J’entame cette nouvelle année avec un petit bonheur de lecture, « La valse des arbres et du ciel » de Jean-Michel Guenassia paru chez Albin Michel en 2016. Entrecroisant histoire, biographie et fiction, ce dernier s’intéresse aux liens qui ont pu unir Vincent Van Gogh à la famille Gachet et qui expliquent pourquoi une partie des toiles exposées à Orsay étaient des faux.
Cette plongée à Auvers sur Oise, le temps de l’été 1890, se propose ainsi de déconstruire le mythe de cette amitié entre le peintre et le médecin amplement entretenu par Paul Gachet fils. S’inspirant des dernières thèses en vigueur il remet aussi en cause le suicide de l’artiste.

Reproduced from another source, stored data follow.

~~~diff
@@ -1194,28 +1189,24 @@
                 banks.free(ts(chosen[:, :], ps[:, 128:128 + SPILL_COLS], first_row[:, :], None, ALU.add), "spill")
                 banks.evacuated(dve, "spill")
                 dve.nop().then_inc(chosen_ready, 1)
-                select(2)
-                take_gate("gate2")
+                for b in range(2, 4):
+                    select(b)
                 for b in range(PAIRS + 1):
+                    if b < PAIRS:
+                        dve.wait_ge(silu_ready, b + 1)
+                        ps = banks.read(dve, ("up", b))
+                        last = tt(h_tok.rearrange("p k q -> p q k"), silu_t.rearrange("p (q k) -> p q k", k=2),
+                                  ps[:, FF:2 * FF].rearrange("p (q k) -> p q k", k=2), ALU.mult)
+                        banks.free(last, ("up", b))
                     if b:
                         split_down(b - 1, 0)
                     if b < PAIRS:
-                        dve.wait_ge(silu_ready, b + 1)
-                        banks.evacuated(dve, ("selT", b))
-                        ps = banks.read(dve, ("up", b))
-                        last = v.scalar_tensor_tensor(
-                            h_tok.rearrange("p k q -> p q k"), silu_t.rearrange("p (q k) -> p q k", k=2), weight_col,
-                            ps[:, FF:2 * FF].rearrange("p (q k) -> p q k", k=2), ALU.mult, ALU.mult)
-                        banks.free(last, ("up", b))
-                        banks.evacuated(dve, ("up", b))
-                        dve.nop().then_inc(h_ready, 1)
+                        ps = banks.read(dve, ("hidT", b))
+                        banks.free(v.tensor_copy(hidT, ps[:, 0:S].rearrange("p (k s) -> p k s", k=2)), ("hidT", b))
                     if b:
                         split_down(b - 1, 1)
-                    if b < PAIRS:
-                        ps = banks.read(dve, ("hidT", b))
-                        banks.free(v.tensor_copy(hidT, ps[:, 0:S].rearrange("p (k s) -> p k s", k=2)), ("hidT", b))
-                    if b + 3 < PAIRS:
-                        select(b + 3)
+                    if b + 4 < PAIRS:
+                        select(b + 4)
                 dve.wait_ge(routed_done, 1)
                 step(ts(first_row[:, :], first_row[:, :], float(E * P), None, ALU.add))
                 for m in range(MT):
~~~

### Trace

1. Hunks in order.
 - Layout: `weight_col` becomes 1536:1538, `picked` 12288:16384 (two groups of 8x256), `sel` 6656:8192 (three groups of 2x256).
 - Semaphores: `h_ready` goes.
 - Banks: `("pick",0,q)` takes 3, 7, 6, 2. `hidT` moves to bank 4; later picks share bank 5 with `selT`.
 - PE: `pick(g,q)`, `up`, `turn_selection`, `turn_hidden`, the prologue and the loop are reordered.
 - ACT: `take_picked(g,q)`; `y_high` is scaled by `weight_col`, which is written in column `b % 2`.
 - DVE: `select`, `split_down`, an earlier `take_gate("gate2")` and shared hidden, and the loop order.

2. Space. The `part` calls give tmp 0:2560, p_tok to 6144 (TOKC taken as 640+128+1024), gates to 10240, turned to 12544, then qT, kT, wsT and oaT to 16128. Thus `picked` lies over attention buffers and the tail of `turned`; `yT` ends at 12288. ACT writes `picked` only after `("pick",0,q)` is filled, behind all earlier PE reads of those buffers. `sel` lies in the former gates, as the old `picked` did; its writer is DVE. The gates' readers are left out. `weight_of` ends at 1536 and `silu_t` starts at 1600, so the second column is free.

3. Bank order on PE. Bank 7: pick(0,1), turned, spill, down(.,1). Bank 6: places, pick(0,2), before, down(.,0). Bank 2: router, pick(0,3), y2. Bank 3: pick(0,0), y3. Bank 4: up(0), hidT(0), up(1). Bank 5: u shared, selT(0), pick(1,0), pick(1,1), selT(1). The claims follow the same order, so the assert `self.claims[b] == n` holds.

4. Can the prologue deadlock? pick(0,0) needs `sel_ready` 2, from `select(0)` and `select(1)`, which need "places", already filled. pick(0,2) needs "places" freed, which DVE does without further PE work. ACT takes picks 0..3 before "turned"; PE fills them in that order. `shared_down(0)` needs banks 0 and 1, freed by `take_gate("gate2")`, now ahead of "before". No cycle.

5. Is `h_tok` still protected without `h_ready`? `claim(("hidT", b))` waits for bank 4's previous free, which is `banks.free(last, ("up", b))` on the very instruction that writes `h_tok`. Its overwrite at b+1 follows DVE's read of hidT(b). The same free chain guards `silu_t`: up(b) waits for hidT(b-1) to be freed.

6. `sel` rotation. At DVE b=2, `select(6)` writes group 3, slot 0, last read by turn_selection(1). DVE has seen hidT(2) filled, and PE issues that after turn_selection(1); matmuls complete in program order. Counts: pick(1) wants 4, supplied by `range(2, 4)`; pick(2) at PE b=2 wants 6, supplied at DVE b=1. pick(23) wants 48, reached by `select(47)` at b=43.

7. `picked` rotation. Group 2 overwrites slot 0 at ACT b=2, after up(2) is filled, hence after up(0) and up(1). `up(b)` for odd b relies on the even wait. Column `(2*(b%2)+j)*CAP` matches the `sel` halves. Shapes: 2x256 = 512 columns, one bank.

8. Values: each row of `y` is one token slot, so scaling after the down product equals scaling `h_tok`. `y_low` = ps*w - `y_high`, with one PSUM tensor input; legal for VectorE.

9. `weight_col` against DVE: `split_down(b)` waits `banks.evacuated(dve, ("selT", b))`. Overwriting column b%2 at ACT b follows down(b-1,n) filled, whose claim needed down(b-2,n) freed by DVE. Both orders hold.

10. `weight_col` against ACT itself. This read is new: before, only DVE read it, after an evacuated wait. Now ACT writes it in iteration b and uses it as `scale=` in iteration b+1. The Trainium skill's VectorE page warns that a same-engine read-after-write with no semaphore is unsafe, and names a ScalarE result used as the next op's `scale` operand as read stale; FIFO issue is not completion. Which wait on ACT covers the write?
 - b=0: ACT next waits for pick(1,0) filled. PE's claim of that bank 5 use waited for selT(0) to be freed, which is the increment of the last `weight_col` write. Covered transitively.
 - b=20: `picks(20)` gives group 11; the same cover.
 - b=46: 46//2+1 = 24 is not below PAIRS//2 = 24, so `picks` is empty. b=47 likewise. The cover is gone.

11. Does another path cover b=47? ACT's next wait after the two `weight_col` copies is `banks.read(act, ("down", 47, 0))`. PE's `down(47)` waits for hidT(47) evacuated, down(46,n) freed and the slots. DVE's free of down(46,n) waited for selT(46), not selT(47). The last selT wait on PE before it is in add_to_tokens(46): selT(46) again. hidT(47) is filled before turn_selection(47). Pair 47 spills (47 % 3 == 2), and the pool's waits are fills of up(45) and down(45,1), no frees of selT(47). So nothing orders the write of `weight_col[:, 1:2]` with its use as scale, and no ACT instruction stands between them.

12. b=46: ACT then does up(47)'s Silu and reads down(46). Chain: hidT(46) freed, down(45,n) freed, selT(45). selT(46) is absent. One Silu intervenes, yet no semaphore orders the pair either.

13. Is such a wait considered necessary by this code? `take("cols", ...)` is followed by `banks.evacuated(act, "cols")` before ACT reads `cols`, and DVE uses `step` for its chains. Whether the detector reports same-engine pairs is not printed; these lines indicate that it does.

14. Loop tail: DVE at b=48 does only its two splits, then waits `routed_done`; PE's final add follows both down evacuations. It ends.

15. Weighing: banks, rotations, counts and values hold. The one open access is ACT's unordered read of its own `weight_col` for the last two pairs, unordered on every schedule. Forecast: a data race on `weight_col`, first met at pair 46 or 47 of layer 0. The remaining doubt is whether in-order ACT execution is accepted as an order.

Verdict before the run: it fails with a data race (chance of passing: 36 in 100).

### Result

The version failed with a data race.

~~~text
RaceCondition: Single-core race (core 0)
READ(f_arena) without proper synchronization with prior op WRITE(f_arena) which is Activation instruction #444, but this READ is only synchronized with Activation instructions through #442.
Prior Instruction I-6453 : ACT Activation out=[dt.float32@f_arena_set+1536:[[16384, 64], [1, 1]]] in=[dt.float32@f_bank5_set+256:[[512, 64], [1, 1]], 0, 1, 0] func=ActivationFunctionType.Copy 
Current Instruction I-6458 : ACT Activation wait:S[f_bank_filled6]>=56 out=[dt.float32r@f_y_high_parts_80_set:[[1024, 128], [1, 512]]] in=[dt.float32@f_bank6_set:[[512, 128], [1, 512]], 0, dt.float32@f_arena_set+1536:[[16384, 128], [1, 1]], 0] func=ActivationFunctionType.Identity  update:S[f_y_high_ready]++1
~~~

Mais ce roman essentiellement centré sur le personnage de Marguerite Gachet, le dernier amour de Van Gogh, est surtout l’occasion de revenir sur la difficile condition des filles en cette fin du XIX°. Le récit se présente comme une autobiographie soucieuse d’apporter un témoignage et de rétablir la vérité. Nous découvrons ainsi une Marguerite très en avance sur son temps, qui s’est battue pour passer son baccalauréat mais aussi pour conserver sa liberté amoureuse en dehors de toutes conventions. Rebelle, elle aspire à devenir peintre à une époque où les Beaux Arts sont interdits aux femmes. Dans une société française encore très traditionnaliste et patriarcale, qui voudrait qu’elle épousât un fils de bonne famille et se cantonne à une peinture et à une musique de salon, elle rêve d’Amérique comme d’un Eldorado.
Sa condition est d’autant plus insupportable qu’elle entretient des relations délicates avec un père profondément égoïste et calculateur qui cherche à briller à travers sa progéniture.
« Il prétend que jamais père n’eut fille qui lui donnât moins de satisfaction. »
C’est un beau portrait de femme forte et entière que nous brosse Guenassia, une histoire d’amour absolu aussi. Ivre de vie et d’amour pour Vincent, Marguerite est prête à tous les sacrifices, même à celui de la claustration, pour préserver sa liberté de penser et d’aimer.
« Hier j’étais vierge, et aujourd’hui je ne le suis plus. J’imaginais une ivresse irrésistible, une valse vertigineuse, étourdissante, je m’attendais à être emportée par une tempête qui me ferait perdre la tête et oublier la pesanteur terrestre, le corps dévoré par une fièvre ardente, comme un de ces feux de forêt qui transforment un arbre en torche vivante. Ce fut juste douloureux, pénible, et désagréable. Déplaisant, même. Je ne comprends pas pour quelle raison on fait une montagne de ce gigotage fastidieux. Que certaines se pâment avec des minauderies me paraît excessif et trompeur. Monsieur Zola m’a égarée avec ses sous-entendus pleins de mystère et de passion. Lui et bien d’autres. L’amante, c’est sûr, n’y trouve pas son compte. »
« Je lui ai donné ce que j’avais de plus précieux, il en est conscient. Ce sera notre secret. A partir de cet instant, je suis sa femme. Pour toujours. »
Au delà, le récit, émaillé d’extraits du journal La Lanterne, retrace toute une époque qui vit l’avènement parfois délicat de la république, la lente évolution de la société et les remous artistiques générés tan par les impressionnistes que par Zola. Le regard de Marguerite sur les toiles de Van Gogh permet de nombreux ekphrasis et une belle approche du processus de création.